Many of you have probably heard enough about having a correct posture to protect your back. While that is important, there is another technique that is equally important but is always being missed. Studies have pointed out that when people with lower back pain do any movement, such as lifting a heavy object, there is a delay in response in the core muscle activation as compared to a healthy back. This delayed response leads to a decrease in the stability of the lower back during spine movements, which makes them prone to injury. These core muscles refer to all the muscles that support the spine, including the abdominal muscles, back muscles, muscles between vertebrae, and more. But the good news is that we can activate our core muscles consciously and change that phenomenon with simple exercises.


The secret to protecting your lower back is to know how to contract your core muscles slightly and keep your lower back straight before doing any movement!
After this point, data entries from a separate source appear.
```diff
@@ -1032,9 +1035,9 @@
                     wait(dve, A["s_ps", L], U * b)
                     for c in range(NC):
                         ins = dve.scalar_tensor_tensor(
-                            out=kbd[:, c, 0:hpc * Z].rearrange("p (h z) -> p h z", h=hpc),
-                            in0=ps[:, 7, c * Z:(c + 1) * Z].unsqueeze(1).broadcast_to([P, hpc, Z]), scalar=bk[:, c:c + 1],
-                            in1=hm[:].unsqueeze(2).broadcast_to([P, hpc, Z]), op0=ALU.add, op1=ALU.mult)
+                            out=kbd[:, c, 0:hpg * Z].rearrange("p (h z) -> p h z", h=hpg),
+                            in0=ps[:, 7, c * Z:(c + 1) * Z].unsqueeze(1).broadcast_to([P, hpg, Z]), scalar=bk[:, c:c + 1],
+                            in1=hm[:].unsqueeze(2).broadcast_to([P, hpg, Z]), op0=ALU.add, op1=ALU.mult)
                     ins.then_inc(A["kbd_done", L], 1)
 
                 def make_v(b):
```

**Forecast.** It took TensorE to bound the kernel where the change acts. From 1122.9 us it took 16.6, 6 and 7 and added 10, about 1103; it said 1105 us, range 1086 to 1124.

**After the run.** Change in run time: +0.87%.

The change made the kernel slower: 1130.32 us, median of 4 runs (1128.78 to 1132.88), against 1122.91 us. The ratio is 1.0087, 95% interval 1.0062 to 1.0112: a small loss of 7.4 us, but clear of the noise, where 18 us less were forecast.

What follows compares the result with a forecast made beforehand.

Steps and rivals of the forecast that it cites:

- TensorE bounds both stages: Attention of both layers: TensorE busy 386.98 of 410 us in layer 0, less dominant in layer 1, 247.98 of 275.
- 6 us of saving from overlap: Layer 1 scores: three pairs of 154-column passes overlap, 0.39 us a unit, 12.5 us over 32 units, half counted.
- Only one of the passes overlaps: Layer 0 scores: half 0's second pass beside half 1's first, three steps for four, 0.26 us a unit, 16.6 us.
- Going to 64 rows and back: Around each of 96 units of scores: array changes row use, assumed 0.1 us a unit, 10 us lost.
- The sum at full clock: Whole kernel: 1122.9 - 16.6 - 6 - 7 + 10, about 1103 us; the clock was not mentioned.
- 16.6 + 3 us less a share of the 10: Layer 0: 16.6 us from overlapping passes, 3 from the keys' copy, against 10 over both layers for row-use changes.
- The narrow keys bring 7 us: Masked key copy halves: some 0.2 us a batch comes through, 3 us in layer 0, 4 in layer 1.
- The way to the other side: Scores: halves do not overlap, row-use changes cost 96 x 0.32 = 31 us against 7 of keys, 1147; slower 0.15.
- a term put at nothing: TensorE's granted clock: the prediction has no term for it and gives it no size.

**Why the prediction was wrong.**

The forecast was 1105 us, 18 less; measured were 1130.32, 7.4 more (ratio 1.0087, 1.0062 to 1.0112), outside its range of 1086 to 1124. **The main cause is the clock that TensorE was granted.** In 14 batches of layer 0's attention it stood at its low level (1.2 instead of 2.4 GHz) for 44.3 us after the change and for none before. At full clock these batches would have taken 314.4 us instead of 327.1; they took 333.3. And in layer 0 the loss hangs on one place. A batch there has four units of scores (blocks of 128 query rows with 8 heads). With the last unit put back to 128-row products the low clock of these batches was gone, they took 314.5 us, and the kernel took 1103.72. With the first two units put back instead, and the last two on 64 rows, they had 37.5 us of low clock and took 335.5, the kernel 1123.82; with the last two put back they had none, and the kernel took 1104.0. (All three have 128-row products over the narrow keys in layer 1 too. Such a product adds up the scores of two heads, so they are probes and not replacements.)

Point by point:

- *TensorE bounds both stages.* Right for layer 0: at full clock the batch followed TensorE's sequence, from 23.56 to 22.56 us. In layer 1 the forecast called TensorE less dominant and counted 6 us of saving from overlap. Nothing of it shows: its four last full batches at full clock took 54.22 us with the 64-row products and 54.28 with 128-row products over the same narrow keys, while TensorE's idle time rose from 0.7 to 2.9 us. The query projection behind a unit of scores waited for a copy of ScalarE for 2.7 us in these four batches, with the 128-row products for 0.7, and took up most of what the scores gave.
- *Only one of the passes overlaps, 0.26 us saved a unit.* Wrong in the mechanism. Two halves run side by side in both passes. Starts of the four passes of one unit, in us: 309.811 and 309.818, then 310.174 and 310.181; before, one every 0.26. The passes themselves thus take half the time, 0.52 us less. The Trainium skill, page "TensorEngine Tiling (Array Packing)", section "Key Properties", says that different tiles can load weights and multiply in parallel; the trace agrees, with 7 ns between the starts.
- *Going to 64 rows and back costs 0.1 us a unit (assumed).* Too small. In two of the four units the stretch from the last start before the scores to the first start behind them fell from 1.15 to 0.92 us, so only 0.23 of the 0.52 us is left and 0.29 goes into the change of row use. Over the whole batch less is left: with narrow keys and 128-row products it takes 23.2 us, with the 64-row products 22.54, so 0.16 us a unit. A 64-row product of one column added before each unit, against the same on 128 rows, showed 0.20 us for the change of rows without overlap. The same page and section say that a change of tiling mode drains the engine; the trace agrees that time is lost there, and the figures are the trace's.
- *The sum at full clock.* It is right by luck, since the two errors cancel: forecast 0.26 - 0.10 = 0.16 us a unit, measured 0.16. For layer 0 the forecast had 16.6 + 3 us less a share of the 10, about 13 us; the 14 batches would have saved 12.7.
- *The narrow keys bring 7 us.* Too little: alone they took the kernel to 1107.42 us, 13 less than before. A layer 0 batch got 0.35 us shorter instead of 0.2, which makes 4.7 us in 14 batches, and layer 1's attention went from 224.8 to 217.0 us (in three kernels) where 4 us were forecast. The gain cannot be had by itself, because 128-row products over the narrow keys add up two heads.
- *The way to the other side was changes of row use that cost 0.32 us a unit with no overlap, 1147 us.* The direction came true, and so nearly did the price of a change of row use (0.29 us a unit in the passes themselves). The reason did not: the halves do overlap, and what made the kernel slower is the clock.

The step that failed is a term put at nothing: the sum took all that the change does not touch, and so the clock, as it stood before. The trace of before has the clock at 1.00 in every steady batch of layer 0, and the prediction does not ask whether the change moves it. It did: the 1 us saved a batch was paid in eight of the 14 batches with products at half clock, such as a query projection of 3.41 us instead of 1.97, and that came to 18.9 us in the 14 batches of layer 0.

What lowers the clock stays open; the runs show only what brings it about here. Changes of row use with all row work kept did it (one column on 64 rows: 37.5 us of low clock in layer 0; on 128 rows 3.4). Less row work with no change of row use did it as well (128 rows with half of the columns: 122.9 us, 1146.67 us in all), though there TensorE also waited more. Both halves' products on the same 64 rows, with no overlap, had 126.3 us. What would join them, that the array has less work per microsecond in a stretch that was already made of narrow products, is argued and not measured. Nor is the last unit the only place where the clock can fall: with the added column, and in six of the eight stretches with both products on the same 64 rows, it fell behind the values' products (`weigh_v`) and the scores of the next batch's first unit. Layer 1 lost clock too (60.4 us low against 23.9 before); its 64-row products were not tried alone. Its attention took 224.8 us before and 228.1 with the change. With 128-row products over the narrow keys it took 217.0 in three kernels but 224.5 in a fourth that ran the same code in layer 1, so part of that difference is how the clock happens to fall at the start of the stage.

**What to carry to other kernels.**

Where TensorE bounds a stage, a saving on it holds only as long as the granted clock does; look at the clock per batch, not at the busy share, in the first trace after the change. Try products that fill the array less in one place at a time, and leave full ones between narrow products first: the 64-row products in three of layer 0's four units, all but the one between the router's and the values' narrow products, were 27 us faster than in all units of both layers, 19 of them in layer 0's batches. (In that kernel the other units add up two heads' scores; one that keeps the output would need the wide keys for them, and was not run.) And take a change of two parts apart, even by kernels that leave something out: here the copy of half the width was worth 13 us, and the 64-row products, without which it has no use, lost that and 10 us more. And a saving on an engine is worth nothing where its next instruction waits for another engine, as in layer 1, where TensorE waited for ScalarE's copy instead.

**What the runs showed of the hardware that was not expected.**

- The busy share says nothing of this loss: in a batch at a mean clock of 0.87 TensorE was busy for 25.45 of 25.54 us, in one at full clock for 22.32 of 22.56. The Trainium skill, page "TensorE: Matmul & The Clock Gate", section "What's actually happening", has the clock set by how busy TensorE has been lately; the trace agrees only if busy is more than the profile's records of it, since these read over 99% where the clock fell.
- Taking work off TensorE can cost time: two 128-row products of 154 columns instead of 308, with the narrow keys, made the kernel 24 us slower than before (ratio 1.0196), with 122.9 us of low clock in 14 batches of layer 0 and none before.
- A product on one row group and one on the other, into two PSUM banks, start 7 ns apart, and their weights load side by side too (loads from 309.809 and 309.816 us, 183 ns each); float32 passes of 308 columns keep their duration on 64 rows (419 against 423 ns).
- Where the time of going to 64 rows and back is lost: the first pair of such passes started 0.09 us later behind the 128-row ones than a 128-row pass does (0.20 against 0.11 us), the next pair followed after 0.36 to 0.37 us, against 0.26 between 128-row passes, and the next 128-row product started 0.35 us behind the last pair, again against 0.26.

How to contract the core muscles?

Imagine your abs are about to get punched, we usually contract the core a little bit hoping to reduce the force of the punch, and that is what we need to practice before each move. You do not need to contract too tight, because studies have shown that we only need 10% of the contraction to increase the stability of the lower back, and thus provide protection.


Now that you know the secret tip for providing support to your spine, it's time to apply it! Here are some exercises we can do to practice.


1. Lifting Technique

- First use the secret tip: Contract the core muscles

- Squat: Bend your knees and hips to get closer to the object. When practicing this step, you can place your hands on your lower back to feel your spine and make sure your lower back is not bent.

- Lift: Engage the hip and leg muscles to lift up while contracting the core muscles slightly

- *You don't have to use heavy objects when you are practicing, you may use a table or bench to press up to practice

- Do 2 sets of 10 reps per day.


Reminder:

- Squat down next to an object instead of bending at the waist to lift

- Keep objects close to the body to reduce the force used by the body


2. Technique for picking up things on the ground

- Place one hand on the wall or table/stool near the item to be picked up for support

- First use the secret tip: Contract the core muscles

- Lean down at hip joint: Stand on one leg, bend your knee slightly, and slowly bend forward from your hip. Extend your other leg back and lean your chest toward the floor. When practicing this step, you can place your hands on your lower back to feel your spine and make sure your lower back is not bent.

- Pick up the item: Pick up the object and return back to the upright position

- Do 2 sets of 10 reps per day.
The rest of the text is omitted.